- Born: Sylvain Aimé Louis Amic 26 April 1967 Dakar, Senegal
- Died: 31 August 2025 (aged 58) Bagnols-sur-Cèze, France
- Occupation: Art historian

= Sylvain Amic =

French art historian (1967–2025)

Sylvain Aimé Louis Amic (/fr/; 26 April 1967 – 31 August 2025) was a Senegal-born French art historian. A member of the Academy of Sciences, Belles-Lettres and Arts of Rouen, he served as president of the Musée d'Orsay and the Musée de l'Orangerie in Paris from 2024 to 2025.

==Career==
Amic was born in Dakar. He worked as a teacher before training as a curator at the National Institute of Cultural Heritage, graduating in 1997. He specialised in modern and contemporary art.

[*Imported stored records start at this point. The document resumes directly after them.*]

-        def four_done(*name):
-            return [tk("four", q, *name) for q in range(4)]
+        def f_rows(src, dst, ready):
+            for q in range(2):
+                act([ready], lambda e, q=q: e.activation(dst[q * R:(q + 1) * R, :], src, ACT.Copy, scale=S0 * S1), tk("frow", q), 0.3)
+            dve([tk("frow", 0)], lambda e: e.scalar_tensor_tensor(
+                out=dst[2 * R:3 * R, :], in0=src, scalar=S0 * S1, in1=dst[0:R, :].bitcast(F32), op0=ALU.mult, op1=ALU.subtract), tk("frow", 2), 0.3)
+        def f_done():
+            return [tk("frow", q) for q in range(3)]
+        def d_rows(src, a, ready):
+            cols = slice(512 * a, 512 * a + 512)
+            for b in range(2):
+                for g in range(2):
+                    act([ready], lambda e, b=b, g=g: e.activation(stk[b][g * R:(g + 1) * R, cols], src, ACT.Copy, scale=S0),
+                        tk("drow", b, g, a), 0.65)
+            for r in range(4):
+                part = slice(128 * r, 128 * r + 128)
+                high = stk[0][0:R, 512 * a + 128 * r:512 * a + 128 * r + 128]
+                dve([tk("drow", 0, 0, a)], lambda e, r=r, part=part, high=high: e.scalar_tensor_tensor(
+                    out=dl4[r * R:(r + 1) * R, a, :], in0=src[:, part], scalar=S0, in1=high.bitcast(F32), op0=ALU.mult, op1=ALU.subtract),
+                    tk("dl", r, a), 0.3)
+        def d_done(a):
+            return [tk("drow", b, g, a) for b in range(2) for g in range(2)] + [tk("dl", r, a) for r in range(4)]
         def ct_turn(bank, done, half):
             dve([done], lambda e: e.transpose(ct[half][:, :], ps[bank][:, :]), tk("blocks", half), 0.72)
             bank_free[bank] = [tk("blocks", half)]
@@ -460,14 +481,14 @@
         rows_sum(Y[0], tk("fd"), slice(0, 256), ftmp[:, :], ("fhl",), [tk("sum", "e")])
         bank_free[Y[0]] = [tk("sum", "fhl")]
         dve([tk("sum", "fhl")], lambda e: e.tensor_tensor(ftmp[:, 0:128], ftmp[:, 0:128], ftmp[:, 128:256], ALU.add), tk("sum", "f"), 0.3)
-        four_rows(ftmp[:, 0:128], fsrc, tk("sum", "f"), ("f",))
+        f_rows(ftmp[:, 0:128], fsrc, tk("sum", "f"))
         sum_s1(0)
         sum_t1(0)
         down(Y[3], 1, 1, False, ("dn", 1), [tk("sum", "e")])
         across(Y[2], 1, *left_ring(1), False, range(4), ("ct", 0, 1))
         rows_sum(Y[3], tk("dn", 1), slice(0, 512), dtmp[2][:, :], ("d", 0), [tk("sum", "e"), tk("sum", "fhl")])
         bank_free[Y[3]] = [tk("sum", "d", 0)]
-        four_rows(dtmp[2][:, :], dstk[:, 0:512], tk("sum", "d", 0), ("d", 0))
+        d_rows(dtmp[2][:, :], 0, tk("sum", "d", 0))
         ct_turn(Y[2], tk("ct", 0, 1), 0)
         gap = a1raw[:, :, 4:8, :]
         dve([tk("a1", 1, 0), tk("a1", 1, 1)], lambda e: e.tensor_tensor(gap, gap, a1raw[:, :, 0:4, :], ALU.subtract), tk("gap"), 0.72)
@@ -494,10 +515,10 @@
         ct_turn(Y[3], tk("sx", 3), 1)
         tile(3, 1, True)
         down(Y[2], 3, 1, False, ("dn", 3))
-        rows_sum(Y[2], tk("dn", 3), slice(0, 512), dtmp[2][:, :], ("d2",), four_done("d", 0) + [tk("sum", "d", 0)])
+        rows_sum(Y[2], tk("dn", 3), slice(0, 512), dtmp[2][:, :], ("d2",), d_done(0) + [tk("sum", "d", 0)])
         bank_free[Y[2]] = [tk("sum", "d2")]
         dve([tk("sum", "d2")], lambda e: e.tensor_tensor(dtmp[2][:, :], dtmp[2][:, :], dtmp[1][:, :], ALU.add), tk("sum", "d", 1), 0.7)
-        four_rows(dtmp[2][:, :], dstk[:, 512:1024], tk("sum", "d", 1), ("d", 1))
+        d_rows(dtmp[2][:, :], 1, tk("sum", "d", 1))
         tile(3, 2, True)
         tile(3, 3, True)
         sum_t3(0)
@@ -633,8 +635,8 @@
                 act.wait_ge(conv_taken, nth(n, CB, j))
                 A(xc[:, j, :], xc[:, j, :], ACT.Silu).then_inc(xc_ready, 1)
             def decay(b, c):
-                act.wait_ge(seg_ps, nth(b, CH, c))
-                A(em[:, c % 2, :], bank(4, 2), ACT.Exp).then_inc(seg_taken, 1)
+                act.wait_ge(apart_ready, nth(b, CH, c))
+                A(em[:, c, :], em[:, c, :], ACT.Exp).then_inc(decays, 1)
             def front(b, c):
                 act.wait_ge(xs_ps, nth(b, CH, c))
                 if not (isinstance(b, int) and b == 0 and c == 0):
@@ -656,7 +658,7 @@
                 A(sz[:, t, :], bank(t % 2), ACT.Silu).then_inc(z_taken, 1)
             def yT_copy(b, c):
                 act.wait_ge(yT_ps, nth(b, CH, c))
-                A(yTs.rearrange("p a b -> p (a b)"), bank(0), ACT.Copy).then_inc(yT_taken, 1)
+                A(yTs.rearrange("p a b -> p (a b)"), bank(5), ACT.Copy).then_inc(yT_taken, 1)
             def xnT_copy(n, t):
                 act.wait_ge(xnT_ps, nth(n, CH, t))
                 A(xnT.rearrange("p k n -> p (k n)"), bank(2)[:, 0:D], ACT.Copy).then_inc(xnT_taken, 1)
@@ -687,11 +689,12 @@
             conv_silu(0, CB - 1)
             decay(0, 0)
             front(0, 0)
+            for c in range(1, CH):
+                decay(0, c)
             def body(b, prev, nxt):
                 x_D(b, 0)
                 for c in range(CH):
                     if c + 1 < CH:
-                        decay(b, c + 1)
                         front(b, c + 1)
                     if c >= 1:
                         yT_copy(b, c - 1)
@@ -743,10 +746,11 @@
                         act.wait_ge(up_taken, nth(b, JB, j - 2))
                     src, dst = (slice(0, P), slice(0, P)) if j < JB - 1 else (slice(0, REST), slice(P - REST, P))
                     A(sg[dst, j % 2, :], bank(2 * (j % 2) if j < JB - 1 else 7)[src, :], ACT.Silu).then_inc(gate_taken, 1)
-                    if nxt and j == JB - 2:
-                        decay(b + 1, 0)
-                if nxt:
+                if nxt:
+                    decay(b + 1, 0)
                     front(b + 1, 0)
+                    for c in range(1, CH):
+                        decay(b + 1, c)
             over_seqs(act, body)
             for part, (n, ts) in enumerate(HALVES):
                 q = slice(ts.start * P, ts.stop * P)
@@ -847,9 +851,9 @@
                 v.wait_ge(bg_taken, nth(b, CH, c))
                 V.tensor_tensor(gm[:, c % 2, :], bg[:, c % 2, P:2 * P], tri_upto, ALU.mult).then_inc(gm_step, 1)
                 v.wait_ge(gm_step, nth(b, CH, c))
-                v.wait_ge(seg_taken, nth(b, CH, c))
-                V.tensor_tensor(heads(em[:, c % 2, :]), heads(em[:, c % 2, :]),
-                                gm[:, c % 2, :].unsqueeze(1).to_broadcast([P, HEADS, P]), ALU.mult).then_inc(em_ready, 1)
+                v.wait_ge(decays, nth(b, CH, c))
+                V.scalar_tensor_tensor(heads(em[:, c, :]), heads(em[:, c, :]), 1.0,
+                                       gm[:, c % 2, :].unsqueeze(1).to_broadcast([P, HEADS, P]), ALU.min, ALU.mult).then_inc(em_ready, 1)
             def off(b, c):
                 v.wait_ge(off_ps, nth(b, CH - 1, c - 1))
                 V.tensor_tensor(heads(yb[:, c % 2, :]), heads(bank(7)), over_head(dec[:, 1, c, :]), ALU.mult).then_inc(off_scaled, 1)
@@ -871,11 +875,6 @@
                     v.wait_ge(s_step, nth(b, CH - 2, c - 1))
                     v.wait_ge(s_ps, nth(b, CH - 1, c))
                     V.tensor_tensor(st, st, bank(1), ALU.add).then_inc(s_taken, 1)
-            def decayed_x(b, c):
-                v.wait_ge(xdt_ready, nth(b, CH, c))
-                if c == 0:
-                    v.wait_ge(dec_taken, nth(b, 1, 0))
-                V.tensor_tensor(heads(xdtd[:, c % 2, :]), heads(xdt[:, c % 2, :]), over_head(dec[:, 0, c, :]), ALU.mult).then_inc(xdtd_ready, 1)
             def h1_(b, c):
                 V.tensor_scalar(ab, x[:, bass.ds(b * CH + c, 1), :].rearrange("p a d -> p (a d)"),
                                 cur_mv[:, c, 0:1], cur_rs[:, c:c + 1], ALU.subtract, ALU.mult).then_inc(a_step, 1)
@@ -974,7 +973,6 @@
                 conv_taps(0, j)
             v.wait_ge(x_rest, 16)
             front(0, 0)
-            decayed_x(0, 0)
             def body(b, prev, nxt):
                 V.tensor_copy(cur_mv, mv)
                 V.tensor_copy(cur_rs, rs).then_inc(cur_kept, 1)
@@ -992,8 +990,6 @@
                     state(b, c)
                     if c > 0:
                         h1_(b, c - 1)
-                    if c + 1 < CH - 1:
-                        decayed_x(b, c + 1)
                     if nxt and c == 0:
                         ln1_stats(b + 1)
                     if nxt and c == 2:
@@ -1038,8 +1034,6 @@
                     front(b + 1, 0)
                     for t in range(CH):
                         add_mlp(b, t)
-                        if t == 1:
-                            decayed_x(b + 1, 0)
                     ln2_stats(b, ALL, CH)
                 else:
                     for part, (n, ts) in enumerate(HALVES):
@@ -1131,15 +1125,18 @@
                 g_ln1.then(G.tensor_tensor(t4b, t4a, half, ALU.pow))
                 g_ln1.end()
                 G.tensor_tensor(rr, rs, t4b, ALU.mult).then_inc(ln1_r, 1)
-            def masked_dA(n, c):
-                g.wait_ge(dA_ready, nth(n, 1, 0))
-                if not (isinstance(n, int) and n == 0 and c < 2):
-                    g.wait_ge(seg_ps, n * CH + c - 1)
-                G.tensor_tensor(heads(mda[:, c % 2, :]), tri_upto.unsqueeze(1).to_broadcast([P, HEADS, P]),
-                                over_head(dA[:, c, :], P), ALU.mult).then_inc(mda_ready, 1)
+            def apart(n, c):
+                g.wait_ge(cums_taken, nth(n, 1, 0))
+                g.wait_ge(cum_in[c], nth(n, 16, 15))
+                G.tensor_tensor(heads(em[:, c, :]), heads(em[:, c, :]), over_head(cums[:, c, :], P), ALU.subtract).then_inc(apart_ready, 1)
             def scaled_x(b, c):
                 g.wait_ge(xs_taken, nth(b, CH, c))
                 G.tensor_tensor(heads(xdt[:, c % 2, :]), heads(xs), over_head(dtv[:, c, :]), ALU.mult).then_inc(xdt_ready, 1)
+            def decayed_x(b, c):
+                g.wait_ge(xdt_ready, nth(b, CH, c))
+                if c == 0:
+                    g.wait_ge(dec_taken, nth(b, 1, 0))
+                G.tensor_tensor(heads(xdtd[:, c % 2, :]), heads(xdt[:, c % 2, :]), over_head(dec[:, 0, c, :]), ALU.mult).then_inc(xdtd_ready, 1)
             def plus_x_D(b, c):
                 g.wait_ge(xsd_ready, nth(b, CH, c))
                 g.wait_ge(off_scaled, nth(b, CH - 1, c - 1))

Between 2016 and 2022 Amic directed the Réunion des Musées Métropolitains Rouen Normandie (RMM), an umbrella institution of museums of the Métropole Rouen Normandie. In 2018 he was tasked, together with the curator Olivia Voisin, by then-Minister of Culture Françoise Nyssen with developing a project for the circulation of artworks between the French regions.

Amic had already been a candidate as president of the Musée d'Orsay in 2017, at which time the position went to Laurence des Cars. He assumed the position in 2024.

Amic died from a heart attack on 31 August 2025, at his vacation home in Bagnols-sur-Cèze, Gard, at the age of 58.